So let’s first focus on the Simple category of Diffuse, Specular, and Emission and really break those down and understand them fully. This will make the future subdivisions easier, familiarise us with terms and concepts, and help us have a grounded foundation of knowledge for what we are adjusting when using these passes.
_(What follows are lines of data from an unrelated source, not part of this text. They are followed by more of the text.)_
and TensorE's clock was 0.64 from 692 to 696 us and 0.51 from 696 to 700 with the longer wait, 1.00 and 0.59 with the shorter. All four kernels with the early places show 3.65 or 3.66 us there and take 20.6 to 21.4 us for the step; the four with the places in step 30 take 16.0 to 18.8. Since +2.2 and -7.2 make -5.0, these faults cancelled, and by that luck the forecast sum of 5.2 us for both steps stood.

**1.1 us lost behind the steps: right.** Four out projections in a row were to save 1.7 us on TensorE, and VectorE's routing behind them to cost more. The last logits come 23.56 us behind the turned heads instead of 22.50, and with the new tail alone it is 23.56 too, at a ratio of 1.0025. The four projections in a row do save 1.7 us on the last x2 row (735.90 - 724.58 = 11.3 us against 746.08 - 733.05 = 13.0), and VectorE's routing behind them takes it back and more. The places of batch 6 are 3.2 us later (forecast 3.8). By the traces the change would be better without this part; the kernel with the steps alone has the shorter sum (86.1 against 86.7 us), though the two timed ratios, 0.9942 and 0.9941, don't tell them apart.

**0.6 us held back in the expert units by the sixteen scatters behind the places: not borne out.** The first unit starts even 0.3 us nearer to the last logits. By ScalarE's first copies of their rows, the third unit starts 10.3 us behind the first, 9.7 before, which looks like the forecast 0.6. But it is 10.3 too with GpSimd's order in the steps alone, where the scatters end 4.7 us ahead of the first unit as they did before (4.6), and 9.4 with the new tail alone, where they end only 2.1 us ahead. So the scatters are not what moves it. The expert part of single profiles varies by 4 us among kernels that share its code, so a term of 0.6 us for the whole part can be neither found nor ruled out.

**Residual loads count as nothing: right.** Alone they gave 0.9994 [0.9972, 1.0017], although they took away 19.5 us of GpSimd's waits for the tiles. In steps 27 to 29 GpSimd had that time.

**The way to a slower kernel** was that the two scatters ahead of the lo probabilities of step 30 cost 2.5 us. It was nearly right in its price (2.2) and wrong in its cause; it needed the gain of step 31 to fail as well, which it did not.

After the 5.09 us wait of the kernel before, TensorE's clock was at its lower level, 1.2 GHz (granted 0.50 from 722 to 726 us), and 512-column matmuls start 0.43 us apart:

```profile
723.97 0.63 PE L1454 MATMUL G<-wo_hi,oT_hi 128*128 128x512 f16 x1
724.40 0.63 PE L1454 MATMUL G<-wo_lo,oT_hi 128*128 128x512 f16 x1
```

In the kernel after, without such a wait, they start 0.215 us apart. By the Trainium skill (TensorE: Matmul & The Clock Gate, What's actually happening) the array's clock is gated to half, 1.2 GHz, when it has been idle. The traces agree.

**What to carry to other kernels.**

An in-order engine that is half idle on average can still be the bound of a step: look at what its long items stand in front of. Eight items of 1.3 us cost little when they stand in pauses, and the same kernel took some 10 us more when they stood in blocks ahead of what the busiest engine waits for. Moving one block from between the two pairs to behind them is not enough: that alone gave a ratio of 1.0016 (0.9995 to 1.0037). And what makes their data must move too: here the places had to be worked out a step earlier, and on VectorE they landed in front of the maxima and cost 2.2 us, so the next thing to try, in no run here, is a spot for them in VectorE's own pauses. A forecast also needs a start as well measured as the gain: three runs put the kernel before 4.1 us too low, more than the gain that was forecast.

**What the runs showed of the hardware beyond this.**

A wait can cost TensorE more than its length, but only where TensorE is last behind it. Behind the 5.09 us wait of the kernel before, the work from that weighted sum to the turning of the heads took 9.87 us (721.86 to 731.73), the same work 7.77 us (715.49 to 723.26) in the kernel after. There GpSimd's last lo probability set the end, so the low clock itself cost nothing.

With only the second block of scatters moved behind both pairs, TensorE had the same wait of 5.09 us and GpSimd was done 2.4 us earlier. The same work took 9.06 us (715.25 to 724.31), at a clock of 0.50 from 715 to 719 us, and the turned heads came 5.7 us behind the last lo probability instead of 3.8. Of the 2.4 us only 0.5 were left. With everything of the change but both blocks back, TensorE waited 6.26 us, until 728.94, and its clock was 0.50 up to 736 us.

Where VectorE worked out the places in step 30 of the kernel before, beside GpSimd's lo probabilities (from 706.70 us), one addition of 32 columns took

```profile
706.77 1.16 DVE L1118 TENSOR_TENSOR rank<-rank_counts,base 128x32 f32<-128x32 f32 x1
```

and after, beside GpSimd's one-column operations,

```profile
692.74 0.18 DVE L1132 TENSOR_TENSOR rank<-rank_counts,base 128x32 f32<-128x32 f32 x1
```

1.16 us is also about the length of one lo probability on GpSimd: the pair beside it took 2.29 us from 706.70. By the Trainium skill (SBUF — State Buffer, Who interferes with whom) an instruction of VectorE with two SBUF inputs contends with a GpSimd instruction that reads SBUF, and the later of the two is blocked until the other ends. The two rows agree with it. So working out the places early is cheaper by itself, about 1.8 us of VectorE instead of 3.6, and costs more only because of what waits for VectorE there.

The full presentation from the video can be downloaded here in pdf format, for those who want to keep or study it offline:

Adjectives of Specular, Diffuse, and Emission

Specular

  • Reflection
  • Mirror
  • Shiny
  • Glossy
  • Wet
  • Metallic
  • Highlights
  • Pings
  • Crisp
  • Sharp
  • Polished

Diffuse

  • Soft
  • Flat
  • Ambient
  • Natural
  • Rough
  • Earthy
  • Organic
  • Matte
  • Weathered
  • Dull

Emission

  • Bright
  • Radiant
  • Luminescent
  • Glowing
  • Self-Illuminating
  • Incandescent
  • Electric
  • Beaming
  • Shining
  • Luminous
  • Illuminated

Emission

  • Emission is any object, material, or texture that is actively emitting light into the scene
  • This includes any Lights, Super-heated metals, or Elemental FX like fire/ sparks / lightning / magic etc
  • Neon Lights, Screens, Monitors are all examples of real life Emission objects

Diffuse vs Specular

Specular – Surface Level Reflections

Diffuse – Light passes through surface and interacts with the material at a molecular level, Scattering and Absorption allow certain colors to re-exit and scatter into scene

Let’s talk about Specular first andSurface level Reflections


Specular

Law of Reflection

  • The angles of incidence is equal to the angle of reflection

Smooth Surface – Specular Reflections

  • Light Beam = a bundle of parallel light rays
  • Light Beam remains parallel on incidence and parallel on reflection

Planar Mirror and Virtual Image

  • An Image created by planar specular reflection that does not actually exist as a physical object is referred to as a Virtual Image.
  • The Virtual Image appears to be located “behind” the mirror
  • Virtual Image distance =  Object to Mirror + Mirror to Observer.
  • Speculum is the Latin word for “mirror”, which is where “Specular” derives from

The people are witnessing a virtual image of themselves looking back, that is double the distance from them to the mirror. The light travels from them -> to the mirror, and then from the mirror -> back to their eye

Notice the reflected virtual image of the chess piece is in focus, even though the real piece (in the foreground) is out of focus. The camera lens is respecting the mirror’s virtual image distance, even though the mirror itself is out of focus.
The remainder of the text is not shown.